The camera picks up Adrienne and Yuri having dinner together in their formal dining room. Yuri is saying if Adrienne wants to do it, he’ll do the television show with her. Adrienne says she still hasn’t made up her mind on the issue. Their 11 year old daughter, Rebecca, comes in, wanting to know if her parents have any objection to her smoking grass, just a little to see what it’s like, with her best friend Dora. Absolutely no, honey, Adrienne says. Yuri says he thinks it would be a good idea if Rebecca waited until she was a little older. How much older? Rebecca asks. Thirty years older, says Yuri. After Rebecca has gone, Yuri says maybe they ought to take her out of the progressive private school she’s in and put her in a more traditional place where they don’t start smoking marijuana until they’re twelve. Adrienne says she trusts Rebecca to make the wise choice. I think she’s wonderful too, Yuri says.

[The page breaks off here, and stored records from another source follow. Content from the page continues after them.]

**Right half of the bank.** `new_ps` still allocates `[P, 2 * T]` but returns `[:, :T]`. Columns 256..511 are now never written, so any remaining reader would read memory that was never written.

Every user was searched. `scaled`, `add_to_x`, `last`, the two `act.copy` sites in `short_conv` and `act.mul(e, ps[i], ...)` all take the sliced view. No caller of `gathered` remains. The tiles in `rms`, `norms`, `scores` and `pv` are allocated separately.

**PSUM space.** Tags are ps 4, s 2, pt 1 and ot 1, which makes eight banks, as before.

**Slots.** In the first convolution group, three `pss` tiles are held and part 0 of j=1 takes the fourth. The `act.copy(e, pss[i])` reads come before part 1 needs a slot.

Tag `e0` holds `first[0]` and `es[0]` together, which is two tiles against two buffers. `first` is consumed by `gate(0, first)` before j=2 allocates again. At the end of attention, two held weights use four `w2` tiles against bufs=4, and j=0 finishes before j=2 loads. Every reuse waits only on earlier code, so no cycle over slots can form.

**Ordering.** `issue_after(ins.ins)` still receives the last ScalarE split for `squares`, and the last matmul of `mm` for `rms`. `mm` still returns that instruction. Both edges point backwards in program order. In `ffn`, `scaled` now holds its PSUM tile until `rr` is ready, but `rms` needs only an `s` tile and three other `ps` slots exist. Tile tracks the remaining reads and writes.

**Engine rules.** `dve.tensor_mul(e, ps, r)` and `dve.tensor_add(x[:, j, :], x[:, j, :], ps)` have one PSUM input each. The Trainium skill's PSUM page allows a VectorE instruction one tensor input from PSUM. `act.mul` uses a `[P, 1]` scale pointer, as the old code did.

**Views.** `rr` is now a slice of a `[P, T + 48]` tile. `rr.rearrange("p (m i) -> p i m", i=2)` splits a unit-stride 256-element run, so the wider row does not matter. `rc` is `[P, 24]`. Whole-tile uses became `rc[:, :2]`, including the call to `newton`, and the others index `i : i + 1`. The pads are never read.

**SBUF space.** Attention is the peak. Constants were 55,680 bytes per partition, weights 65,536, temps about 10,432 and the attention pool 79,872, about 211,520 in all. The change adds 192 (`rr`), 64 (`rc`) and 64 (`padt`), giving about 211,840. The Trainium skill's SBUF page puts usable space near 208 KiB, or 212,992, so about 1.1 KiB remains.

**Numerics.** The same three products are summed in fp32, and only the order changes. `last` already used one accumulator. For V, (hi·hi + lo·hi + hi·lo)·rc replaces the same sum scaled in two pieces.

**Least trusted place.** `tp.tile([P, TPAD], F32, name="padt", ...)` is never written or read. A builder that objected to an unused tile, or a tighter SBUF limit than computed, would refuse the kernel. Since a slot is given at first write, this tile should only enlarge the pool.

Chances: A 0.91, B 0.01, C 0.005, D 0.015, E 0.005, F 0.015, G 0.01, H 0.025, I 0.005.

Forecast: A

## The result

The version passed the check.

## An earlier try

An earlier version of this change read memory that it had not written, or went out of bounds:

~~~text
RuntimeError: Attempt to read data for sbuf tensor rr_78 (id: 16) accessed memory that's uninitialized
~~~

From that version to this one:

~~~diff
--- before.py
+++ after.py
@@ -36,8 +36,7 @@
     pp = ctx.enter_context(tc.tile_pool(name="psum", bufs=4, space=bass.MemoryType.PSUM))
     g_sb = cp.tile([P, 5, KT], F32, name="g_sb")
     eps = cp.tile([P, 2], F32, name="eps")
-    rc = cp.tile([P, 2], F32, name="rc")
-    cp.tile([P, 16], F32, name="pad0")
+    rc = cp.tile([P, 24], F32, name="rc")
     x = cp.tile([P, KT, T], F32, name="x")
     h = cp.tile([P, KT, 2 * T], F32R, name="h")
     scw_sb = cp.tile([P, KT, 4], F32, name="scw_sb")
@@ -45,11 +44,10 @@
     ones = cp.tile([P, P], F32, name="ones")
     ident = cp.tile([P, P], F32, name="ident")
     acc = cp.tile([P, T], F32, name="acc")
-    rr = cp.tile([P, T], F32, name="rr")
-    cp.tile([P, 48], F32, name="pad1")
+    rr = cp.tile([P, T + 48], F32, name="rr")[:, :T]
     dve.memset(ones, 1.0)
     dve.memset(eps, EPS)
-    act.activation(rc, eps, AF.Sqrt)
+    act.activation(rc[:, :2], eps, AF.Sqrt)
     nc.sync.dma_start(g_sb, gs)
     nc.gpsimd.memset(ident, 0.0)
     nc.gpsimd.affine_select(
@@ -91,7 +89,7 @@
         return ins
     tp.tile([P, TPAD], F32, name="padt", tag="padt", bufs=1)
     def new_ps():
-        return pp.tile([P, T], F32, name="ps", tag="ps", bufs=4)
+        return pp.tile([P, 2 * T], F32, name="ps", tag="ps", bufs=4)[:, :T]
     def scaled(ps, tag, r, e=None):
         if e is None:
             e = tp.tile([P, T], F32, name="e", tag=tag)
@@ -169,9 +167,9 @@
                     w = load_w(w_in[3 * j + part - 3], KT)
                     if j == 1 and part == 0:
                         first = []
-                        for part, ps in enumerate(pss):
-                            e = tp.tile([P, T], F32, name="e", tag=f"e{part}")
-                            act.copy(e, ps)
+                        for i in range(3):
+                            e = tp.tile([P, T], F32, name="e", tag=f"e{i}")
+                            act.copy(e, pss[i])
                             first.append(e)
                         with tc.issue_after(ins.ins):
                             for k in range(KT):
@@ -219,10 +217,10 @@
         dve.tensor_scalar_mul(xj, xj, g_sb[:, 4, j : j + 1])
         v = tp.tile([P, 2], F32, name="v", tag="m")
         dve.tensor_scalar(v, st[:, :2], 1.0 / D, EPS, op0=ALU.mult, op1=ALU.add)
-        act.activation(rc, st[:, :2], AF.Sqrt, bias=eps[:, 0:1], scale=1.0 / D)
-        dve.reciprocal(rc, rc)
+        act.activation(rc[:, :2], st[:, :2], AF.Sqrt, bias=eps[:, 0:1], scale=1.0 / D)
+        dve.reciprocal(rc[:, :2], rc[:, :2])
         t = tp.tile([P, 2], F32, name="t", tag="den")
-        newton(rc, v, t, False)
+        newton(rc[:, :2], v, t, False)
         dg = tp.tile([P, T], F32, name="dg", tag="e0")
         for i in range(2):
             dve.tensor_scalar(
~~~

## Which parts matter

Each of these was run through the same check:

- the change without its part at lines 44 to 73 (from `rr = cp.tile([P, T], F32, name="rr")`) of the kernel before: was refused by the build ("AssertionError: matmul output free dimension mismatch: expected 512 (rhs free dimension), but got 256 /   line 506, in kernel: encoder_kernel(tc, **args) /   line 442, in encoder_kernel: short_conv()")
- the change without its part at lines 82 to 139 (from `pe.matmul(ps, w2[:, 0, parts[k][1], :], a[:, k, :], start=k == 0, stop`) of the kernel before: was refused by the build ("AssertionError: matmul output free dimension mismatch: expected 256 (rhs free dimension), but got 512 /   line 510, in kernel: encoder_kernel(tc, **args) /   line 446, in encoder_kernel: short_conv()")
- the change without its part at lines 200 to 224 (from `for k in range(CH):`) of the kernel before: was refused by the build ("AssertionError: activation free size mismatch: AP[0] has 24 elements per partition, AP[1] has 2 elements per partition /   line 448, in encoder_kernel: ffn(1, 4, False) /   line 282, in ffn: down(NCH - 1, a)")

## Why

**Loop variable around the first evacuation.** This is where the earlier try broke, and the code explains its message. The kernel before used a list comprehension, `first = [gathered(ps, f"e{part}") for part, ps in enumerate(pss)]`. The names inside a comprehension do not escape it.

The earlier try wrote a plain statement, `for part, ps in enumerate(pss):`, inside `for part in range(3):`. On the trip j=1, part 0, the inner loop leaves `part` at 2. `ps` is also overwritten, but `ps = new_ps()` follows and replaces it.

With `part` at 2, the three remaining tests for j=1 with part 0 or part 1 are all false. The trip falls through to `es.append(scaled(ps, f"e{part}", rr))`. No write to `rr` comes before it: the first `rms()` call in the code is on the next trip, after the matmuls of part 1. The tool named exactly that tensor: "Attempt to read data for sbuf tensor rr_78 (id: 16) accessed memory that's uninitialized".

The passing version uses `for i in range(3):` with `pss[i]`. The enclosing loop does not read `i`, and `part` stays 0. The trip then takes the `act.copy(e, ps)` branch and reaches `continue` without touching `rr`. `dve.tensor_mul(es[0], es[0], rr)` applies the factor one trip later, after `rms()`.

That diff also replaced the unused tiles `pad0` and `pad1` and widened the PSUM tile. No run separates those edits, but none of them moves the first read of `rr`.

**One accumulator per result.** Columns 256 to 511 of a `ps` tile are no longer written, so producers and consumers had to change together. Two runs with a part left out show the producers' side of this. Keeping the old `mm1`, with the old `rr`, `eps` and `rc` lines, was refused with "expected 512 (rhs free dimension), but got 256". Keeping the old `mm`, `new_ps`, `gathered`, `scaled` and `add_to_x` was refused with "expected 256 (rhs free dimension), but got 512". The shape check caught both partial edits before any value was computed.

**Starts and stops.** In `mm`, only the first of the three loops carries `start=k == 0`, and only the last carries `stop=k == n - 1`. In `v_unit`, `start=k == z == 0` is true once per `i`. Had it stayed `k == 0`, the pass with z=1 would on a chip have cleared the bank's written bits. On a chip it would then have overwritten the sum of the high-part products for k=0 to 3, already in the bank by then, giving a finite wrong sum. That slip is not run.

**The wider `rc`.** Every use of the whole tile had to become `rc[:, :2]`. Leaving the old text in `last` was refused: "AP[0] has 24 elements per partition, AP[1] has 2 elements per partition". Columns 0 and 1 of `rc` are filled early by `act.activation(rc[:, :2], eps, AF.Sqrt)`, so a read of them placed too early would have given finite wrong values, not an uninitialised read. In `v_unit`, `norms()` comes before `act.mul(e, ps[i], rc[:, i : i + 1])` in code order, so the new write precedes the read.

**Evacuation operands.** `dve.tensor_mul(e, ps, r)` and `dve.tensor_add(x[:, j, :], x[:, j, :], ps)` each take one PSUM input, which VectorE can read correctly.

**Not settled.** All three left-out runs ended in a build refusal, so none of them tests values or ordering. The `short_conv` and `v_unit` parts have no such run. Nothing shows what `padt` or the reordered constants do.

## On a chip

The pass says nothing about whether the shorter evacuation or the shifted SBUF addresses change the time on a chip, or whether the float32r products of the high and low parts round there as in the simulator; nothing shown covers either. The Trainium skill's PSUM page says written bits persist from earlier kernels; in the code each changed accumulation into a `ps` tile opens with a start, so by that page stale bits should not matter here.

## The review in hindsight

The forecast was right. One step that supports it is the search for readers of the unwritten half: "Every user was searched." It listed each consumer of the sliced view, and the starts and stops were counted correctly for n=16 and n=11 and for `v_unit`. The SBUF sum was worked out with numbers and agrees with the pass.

When Yuri asks if Carroway has gotten easier to deal with, we cut to Anna Marie and Carroway at a more elaborate table in another dining room, sniffing cocaine. Carroway kisses the palm of his wife’s hand as she studiously inhales, Anna Marie looking off with sultry indifference into the distance. What’s going on? he asks. When she doesn’t answer, he bends back one of her fingers. Don’t, she says.

We cut back to Yuri and Adrienne, their images superimposed over Carroway and Anna Marie. Carroway is one of the most open people I’ve ever met, Adrienne is saying. It’s a deceptive mode, Yuri says. The man’s manipulative.

Through the use of montage, we see Yuri meet with a succession of patients, repeating himself, striking similar attitudes again and again. At some point there is a changing of the guard, Adrienne descending the steps to the office as Yuri goes upstairs to the apartment. He stops to give her a hug. What’s this? she says.